_Work task_
Go through the lines below and retype each one exactly.

[Data records — start]

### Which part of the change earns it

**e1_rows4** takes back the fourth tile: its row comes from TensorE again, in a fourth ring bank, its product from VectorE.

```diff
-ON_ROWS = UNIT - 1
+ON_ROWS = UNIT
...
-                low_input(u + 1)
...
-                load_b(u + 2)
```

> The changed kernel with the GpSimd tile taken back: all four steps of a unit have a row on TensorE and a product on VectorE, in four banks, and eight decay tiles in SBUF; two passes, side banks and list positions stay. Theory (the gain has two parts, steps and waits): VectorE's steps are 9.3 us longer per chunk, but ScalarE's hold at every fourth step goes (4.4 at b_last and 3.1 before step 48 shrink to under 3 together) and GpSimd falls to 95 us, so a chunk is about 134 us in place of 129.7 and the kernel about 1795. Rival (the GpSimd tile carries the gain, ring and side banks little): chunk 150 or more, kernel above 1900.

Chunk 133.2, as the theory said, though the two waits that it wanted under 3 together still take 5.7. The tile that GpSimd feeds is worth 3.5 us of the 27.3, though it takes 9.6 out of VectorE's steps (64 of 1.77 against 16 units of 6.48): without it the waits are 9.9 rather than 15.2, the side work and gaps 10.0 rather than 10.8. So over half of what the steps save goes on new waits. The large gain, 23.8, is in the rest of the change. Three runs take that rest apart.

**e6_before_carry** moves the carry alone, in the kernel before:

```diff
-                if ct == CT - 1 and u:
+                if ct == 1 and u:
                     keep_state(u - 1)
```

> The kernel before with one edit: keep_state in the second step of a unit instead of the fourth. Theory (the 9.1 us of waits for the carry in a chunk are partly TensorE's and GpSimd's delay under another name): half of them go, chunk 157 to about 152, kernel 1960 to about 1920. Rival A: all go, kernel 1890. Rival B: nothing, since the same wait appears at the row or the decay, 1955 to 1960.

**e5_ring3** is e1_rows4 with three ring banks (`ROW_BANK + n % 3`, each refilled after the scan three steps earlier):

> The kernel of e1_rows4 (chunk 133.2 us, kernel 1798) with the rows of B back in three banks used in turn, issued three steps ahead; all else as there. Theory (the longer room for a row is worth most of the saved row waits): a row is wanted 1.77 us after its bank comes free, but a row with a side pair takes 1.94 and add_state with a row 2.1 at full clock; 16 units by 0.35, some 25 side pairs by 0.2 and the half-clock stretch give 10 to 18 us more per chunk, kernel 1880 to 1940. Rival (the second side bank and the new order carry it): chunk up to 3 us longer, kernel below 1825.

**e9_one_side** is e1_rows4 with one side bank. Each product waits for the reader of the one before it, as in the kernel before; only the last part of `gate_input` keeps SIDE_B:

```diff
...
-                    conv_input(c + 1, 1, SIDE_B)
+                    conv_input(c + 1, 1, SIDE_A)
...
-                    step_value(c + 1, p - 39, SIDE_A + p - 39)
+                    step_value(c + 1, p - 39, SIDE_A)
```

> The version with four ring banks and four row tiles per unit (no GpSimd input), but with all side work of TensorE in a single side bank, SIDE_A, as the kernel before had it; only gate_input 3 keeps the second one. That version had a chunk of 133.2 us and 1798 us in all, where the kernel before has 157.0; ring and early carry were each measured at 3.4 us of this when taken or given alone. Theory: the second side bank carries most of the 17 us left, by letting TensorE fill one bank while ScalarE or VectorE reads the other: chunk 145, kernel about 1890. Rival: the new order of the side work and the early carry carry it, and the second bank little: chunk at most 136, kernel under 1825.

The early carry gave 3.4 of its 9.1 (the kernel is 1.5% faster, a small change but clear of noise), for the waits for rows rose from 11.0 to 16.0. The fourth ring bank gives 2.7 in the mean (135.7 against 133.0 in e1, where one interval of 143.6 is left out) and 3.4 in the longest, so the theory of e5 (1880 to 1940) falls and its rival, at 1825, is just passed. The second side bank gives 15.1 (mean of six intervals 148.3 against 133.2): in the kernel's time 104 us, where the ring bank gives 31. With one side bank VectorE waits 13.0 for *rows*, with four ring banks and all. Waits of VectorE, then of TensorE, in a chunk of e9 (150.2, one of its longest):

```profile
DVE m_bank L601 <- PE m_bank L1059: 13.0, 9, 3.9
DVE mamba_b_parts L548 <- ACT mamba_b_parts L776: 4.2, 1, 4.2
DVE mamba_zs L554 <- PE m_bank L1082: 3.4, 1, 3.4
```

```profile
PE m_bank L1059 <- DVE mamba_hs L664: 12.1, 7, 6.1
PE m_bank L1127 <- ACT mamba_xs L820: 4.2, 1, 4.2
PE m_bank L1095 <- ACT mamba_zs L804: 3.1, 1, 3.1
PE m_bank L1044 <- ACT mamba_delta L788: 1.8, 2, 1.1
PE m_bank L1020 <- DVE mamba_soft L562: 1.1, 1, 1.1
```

[Data records — finish]

_Exercise result_
### Which part of the change earns it

**e1_rows4** takes back the fourth tile: its row comes from TensorE again, in a fourth ring bank, its product from VectorE.

```diff
-ON_ROWS = UNIT - 1
+ON_ROWS = UNIT
...
-                low_input(u + 1)
...
-                load_b(u + 2)
```

> The changed kernel with the GpSimd tile taken back: all four steps of a unit have a row on TensorE and a product on VectorE, in four banks, and eight decay tiles in SBUF; two passes, side banks and list positions stay. Theory (the gain has two parts, steps and waits): VectorE's steps are 9.3 us longer per chunk, but ScalarE's hold at every fourth step goes (4.4 at b_last and 3.1 before step 48 shrink to under 3 together) and GpSimd falls to 95 us, so a chunk is about 134 us in place of 129.7 and the kernel about 1795. Rival (the GpSimd tile carries the gain, ring and side banks little): chunk 150 or more, kernel above 1900.

Chunk 133.2, as the theory said, though the two waits that it wanted under 3 together still take 5.7. The tile that GpSimd feeds is worth 3.5 us of the 27.3, though it takes 9.6 out of VectorE's steps (64 of 1.77 against 16 units of 6.48): without it the waits are 9.9 rather than 15.2, the side work and gaps 10.0 rather than 10.8. So over half of what the steps save goes on new waits. The large gain, 23.8, is in the rest of the change. Three runs take that rest apart.

**e6_before_carry** moves the carry alone, in the kernel before:

```diff
-                if ct == CT - 1 and u:
+                if ct == 1 and u:
                     keep_state(u - 1)
```

> The kernel before with one edit: keep_state in the second step of a unit instead of the fourth. Theory (the 9.1 us of waits for the carry in a chunk are partly TensorE's and GpSimd's delay under another name): half of them go, chunk 157 to about 152, kernel 1960 to about 1920. Rival A: all go, kernel 1890. Rival B: nothing, since the same wait appears at the row or the decay, 1955 to 1960.

**e5_ring3** is e1_rows4 with three ring banks (`ROW_BANK + n % 3`, each refilled after the scan three steps earlier):

> The kernel of e1_rows4 (chunk 133.2 us, kernel 1798) with the rows of B back in three banks used in turn, issued three steps ahead; all else as there. Theory (the longer room for a row is worth most of the saved row waits): a row is wanted 1.77 us after its bank comes free, but a row with a side pair takes 1.94 and add_state with a row 2.1 at full clock; 16 units by 0.35, some 25 side pairs by 0.2 and the half-clock stretch give 10 to 18 us more per chunk, kernel 1880 to 1940. Rival (the second side bank and the new order carry it): chunk up to 3 us longer, kernel below 1825.

**e9_one_side** is e1_rows4 with one side bank. Each product waits for the reader of the one before it, as in the kernel before; only the last part of `gate_input` keeps SIDE_B:

```diff
...
-                    conv_input(c + 1, 1, SIDE_B)
+                    conv_input(c + 1, 1, SIDE_A)
...
-                    step_value(c + 1, p - 39, SIDE_A + p - 39)
+                    step_value(c + 1, p - 39, SIDE_A)
```

> The version with four ring banks and four row tiles per unit (no GpSimd input), but with all side work of TensorE in a single side bank, SIDE_A, as the kernel before had it; only gate_input 3 keeps the second one. That version had a chunk of 133.2 us and 1798 us in all, where the kernel before has 157.0; ring and early carry were each measured at 3.4 us of this when taken or given alone. Theory: the second side bank carries most of the 17 us left, by letting TensorE fill one bank while ScalarE or VectorE reads the other: chunk 145, kernel about 1890. Rival: the new order of the side work and the early carry carry it, and the second bank little: chunk at most 136, kernel under 1825.

The early carry gave 3.4 of its 9.1 (the kernel is 1.5% faster, a small change but clear of noise), for the waits for rows rose from 11.0 to 16.0. The fourth ring bank gives 2.7 in the mean (135.7 against 133.0 in e1, where one interval of 143.6 is left out) and 3.4 in the longest, so the theory of e5 (1880 to 1940) falls and its rival, at 1825, is just passed. The second side bank gives 15.1 (mean of six intervals 148.3 against 133.2): in the kernel's time 104 us, where the ring bank gives 31. With one side bank VectorE waits 13.0 for *rows*, with four ring banks and all. Waits of VectorE, then of TensorE, in a chunk of e9 (150.2, one of its longest):

```profile
DVE m_bank L601 <- PE m_bank L1059: 13.0, 9, 3.9
DVE mamba_b_parts L548 <- ACT mamba_b_parts L776: 4.2, 1, 4.2
DVE mamba_zs L554 <- PE m_bank L1082: 3.4, 1, 3.4
```

```profile
PE m_bank L1059 <- DVE mamba_hs L664: 12.1, 7, 6.1
PE m_bank L1127 <- ACT mamba_xs L820: 4.2, 1, 4.2
PE m_bank L1095 <- ACT mamba_zs L804: 3.1, 1, 3.1
PE m_bank L1044 <- ACT mamba_delta L788: 1.8, 2, 1.1
PE m_bank L1020 <- DVE mamba_soft L562: 1.1, 1, 1.1
```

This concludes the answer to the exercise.